Ein Wirtschaftswald liefert Holzprodukte, wie Möbel, Papier oder auch Bauholz. Im Naturschutzwald wird die Ressource Holz nicht genutzt. Sterben Bäume ab, verbleiben sie als Totholz im Wald. Sowohl Holzprodukte als auch Totholz speichern CO2 – und zwar so lange, bis die Holzprodukte nicht mehr gebraucht und entsorgt werden oder das Totholz verrottet ist. Untersuchungen in Thüringen zeigten, dass Nutzholz eine mittlere Verweildauer von 21 Jahren hat. Das heißt, dass nach 20 bis 25 Jahren 66 Prozent der Masse der Holzprodukte verbrannt sind. Die mittlere Verweildauer von Totholz im Wald liegt bei 40 bis 50 Jahren. „Totholz hält CO2 also deutlich länger zurück“, erklärt Dr. Franz Leibl, Leiter des Nationalparks.

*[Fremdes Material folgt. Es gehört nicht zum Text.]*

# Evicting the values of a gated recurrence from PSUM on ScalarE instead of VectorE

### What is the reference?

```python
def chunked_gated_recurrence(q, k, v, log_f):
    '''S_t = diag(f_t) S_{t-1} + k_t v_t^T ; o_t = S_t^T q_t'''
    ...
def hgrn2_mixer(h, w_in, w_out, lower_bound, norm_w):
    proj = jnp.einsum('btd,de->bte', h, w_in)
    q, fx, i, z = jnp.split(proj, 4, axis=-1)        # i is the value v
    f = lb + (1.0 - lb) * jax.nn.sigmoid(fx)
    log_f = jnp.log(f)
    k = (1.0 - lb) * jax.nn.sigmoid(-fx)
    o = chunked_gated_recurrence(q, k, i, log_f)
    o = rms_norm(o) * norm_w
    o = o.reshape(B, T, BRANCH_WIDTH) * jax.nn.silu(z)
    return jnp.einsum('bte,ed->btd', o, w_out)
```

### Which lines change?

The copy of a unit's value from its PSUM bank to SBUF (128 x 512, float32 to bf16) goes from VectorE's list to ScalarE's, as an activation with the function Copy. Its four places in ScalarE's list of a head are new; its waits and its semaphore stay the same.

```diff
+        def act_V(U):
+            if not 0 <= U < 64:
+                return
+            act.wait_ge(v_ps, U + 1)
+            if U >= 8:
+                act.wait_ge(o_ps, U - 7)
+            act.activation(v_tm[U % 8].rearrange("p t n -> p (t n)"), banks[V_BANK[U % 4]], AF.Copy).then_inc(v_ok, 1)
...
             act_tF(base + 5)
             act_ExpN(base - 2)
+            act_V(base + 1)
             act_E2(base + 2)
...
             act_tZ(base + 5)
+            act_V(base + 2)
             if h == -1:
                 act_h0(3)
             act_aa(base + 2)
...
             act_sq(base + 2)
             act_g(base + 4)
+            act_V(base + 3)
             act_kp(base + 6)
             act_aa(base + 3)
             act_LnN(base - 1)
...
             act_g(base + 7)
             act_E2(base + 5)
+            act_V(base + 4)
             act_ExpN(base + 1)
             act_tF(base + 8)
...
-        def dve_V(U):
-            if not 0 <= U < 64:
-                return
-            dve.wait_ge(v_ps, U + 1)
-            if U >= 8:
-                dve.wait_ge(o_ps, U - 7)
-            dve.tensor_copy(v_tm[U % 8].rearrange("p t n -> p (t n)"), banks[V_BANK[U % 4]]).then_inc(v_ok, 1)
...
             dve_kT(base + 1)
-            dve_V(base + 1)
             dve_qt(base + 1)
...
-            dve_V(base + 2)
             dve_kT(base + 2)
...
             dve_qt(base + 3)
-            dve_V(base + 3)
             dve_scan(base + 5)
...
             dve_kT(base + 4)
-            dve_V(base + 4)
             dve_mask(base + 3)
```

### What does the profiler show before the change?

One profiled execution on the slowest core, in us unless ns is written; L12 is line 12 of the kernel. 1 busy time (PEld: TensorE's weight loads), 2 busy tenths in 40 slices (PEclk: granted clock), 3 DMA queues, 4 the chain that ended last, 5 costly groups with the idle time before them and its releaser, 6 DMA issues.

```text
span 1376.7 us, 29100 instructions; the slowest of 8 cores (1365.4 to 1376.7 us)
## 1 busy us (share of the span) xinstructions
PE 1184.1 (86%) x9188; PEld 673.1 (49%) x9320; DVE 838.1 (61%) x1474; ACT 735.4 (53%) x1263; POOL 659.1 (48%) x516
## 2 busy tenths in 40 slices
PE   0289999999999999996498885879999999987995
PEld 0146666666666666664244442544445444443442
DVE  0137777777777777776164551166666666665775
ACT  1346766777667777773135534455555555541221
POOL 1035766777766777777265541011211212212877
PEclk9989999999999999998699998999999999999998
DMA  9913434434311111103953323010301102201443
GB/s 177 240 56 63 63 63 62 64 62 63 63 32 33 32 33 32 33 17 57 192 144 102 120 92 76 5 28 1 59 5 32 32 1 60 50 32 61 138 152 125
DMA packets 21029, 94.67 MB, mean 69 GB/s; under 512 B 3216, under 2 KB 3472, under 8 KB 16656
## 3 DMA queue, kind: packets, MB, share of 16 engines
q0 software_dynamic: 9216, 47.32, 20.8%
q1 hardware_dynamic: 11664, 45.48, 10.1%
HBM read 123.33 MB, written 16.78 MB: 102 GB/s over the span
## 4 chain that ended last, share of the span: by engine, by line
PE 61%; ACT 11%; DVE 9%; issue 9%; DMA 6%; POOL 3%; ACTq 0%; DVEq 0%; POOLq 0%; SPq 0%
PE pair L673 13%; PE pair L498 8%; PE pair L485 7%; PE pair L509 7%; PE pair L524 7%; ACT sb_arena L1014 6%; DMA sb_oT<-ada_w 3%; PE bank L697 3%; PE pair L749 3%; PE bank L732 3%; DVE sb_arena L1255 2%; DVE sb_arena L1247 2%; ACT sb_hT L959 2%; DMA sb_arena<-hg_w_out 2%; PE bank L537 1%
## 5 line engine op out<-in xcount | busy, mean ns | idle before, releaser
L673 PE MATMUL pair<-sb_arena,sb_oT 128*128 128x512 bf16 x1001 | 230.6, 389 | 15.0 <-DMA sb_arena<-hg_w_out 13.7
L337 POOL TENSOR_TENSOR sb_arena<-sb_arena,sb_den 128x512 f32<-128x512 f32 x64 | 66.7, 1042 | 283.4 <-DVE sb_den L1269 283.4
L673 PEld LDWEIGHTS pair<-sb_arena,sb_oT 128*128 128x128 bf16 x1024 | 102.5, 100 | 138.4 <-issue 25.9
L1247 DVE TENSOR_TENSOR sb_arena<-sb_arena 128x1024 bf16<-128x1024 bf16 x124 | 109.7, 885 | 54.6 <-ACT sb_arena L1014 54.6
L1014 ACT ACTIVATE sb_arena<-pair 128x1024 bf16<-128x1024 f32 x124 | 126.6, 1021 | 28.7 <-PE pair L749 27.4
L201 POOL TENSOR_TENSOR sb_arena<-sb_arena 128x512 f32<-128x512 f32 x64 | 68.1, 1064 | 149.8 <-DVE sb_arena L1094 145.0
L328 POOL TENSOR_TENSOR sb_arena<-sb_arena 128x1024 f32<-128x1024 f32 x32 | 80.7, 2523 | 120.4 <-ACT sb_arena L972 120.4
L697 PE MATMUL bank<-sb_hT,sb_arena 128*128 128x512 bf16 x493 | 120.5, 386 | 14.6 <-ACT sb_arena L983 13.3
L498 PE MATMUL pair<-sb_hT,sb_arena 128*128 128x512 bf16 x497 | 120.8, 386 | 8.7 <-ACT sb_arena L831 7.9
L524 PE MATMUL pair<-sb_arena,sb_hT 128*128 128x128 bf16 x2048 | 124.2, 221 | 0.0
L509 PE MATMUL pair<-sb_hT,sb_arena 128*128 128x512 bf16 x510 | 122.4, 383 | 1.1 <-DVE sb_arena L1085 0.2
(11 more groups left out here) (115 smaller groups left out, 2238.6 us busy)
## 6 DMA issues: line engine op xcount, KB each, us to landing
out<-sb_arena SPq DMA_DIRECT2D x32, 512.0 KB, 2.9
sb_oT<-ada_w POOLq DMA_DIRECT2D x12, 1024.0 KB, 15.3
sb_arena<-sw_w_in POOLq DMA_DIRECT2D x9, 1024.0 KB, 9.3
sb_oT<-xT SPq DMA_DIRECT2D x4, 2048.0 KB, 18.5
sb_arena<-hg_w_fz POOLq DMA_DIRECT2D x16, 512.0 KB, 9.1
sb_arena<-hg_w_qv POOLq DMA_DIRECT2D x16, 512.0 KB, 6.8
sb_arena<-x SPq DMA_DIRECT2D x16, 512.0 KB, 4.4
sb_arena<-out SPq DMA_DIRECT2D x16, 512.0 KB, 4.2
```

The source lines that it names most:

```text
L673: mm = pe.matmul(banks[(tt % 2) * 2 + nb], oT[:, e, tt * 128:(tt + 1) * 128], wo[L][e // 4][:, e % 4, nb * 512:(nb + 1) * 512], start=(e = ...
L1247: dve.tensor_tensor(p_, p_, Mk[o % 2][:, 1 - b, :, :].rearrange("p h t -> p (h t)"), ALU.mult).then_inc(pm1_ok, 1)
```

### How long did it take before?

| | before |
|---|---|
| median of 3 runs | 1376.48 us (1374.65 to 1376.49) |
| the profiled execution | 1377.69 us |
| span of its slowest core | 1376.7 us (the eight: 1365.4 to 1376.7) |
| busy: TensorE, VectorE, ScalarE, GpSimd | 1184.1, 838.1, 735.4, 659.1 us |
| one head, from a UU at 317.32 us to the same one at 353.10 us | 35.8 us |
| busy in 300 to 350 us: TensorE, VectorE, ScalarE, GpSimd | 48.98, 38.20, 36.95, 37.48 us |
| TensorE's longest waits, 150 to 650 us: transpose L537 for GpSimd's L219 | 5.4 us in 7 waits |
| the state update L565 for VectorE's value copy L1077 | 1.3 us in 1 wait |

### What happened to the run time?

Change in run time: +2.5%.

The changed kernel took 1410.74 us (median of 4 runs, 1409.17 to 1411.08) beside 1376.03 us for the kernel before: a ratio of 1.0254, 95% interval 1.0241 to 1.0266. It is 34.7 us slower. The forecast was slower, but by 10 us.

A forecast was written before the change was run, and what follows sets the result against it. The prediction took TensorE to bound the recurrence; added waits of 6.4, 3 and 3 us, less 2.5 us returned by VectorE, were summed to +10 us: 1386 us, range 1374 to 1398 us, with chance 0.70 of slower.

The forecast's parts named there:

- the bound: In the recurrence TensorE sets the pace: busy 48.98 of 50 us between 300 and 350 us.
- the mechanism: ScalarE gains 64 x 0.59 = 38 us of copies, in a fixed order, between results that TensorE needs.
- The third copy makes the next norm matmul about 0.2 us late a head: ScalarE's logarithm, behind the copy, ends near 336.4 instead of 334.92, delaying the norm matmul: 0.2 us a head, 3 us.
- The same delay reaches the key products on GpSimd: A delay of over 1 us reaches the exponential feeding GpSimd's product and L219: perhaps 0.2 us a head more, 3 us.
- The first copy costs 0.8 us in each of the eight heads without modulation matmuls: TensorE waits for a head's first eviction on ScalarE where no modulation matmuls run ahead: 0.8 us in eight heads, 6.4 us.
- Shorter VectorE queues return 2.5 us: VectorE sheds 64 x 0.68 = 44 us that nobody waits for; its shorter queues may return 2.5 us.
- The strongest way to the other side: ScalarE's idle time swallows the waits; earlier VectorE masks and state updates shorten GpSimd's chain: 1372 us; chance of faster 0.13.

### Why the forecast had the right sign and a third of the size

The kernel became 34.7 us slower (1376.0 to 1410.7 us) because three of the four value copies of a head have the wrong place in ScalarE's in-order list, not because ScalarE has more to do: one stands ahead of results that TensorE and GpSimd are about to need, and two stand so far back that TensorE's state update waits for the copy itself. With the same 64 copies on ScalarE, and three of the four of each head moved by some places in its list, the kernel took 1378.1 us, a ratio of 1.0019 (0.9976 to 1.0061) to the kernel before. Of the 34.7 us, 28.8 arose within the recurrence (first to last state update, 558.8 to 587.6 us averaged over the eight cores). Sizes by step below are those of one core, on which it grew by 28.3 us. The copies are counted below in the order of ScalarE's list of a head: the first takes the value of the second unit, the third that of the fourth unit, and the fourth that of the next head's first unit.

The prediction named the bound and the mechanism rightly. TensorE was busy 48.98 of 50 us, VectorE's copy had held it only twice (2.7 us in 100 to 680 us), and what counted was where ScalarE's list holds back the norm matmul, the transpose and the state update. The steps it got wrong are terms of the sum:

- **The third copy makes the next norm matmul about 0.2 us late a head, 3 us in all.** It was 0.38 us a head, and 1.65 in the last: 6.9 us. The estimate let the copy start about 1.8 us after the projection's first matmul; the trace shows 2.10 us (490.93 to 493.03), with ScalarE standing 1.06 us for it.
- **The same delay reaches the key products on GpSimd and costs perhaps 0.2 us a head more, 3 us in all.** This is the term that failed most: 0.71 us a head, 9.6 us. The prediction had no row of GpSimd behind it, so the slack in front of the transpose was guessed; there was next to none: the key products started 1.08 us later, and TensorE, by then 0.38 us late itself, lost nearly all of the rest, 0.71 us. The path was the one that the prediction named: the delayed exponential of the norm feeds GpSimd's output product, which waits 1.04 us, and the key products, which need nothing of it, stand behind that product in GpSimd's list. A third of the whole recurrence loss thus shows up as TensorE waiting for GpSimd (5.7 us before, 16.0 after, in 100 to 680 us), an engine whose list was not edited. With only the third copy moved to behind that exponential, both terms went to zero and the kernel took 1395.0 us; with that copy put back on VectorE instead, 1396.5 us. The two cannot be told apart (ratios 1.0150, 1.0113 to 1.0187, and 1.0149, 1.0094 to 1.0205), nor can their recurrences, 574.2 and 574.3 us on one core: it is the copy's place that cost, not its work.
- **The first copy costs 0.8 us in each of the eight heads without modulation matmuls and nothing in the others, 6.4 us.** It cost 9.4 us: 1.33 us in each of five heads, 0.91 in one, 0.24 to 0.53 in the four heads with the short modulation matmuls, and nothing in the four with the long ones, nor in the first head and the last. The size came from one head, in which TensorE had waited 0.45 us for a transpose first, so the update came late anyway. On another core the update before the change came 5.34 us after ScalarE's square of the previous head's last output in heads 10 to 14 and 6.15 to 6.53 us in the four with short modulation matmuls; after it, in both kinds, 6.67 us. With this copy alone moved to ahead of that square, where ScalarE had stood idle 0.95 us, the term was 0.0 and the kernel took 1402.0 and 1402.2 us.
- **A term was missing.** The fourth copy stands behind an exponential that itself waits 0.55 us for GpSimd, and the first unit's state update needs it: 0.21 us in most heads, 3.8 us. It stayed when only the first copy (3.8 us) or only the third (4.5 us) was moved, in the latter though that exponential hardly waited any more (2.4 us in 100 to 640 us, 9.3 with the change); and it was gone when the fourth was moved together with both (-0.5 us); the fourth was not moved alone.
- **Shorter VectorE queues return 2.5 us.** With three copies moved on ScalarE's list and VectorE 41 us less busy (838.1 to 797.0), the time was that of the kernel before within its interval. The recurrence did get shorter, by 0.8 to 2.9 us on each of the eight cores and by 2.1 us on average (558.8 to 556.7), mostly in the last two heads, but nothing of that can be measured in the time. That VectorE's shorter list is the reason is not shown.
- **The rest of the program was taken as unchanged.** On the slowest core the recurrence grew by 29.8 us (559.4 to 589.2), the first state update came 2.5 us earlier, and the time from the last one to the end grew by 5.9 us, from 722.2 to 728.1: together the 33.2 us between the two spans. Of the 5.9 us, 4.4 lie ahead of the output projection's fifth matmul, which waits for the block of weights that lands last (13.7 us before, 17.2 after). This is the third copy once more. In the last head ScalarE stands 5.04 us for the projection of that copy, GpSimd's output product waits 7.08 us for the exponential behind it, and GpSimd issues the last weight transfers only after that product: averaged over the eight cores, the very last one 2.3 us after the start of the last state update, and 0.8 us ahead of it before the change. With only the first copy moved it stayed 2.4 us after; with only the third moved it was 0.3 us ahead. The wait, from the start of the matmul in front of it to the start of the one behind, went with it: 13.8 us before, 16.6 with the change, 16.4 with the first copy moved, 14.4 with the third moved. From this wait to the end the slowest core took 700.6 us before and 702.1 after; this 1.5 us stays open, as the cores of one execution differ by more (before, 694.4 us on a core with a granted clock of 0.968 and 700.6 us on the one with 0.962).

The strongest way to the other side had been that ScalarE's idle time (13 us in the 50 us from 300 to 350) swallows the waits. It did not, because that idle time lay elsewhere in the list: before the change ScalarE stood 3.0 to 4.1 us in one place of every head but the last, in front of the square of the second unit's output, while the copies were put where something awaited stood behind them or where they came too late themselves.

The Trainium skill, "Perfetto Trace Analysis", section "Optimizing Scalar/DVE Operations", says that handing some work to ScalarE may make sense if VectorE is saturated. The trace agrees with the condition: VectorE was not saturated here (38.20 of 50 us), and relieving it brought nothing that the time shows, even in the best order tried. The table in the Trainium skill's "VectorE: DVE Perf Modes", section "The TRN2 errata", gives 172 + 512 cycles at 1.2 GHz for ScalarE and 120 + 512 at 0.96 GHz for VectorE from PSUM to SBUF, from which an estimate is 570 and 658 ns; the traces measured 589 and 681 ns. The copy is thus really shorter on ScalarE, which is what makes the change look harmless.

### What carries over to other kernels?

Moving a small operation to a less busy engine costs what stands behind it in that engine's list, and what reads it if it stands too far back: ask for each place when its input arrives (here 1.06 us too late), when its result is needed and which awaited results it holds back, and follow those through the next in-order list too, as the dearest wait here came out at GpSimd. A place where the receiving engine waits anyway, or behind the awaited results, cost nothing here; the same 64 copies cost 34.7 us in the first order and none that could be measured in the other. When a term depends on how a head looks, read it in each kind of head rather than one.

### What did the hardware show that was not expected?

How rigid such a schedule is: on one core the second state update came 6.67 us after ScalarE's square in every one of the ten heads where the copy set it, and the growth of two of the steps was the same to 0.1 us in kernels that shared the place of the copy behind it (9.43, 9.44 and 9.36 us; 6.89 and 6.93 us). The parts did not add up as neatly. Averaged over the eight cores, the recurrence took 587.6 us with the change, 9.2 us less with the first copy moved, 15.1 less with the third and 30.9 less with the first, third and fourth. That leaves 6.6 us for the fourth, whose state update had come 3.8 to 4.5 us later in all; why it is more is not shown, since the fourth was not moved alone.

„Die mittlere Verweildauer von Nutzholz könnte erhöht werden, wenn nicht mehr gebrauchte Produkte, zum Beispiel Dach- und Deckenbalken, eine andere Verwendung finden.“ Diese sogenannte Kaskadennutzung ist derzeit noch unterentwickelt. Einer möglichen Wiederverwertung, beispielsweise von Abbruchholz zur Holzpalette und weiter zur Faserholzpalette, steht im Weg, dass „es noch keine Weiterverarbeitungslinien im größeren Maßstab gibt“, so Leibl. „Nicht mehr gebrauchtes Holz wird derzeit verbrannt.“
Ein weiteres Argument, das bei diesem Thema häufig gegen Schutzgebiete vorgebracht wird, ist die Freisetzung von CO2 aus dem Boden nach Störungen. „Dies geschieht, weil Bodenmikroorganismen Humus im und auf dem Boden als Energiequelle veratmen“, erklärt Burkhard Beudert, Forscher im Nationalpark. Dabei spielt es keine wesentliche Rolle, welcher Art diese Störungen sind. „Egal ob Hieb im Wirtschaftswald oder Sturm im Schutzwald – in beiden Fällen wird ungefähr gleich viel CO2 freigesetzt.“ Entscheidend ist, wie schnell und stark die Folgevegetation wieder mehr CO2 speichert als durch Atmung frei wird. „Verbleibendes Totholz gleicht die Humusverluste des Bodens etwas aus, während Verletzung und Durchmischung des Oberbodens durch schweres Gerät sie erhöhen.“
Beudert weist in dieser Diskussion auf eine bedeutende aktuelle Studie von Prof. Rupert Seidl vom Lehrstuhl für Ökosystemdynamik und Waldmanagement an der TU München hin. Das Forscherteam hat die künftige CO2-Speicherung im Rachel-Lusen-Gebiet des Nationalparks Bayerischer Wald unter fünf verschiedenen Klimaszenarien berechnet. Je nach Ausmaß des Klimawandels werden dabei Stärke und Häufigkeit von Störungsereignissen wie Windwurf und Borkenkäferbefall simuliert. Die Entwicklung des Kohlenstoffvorrats in den Baumbeständen mit allen ober- und unterirdischen Bestandteilen sowie im Boden wurde über 200 Jahre berechnet.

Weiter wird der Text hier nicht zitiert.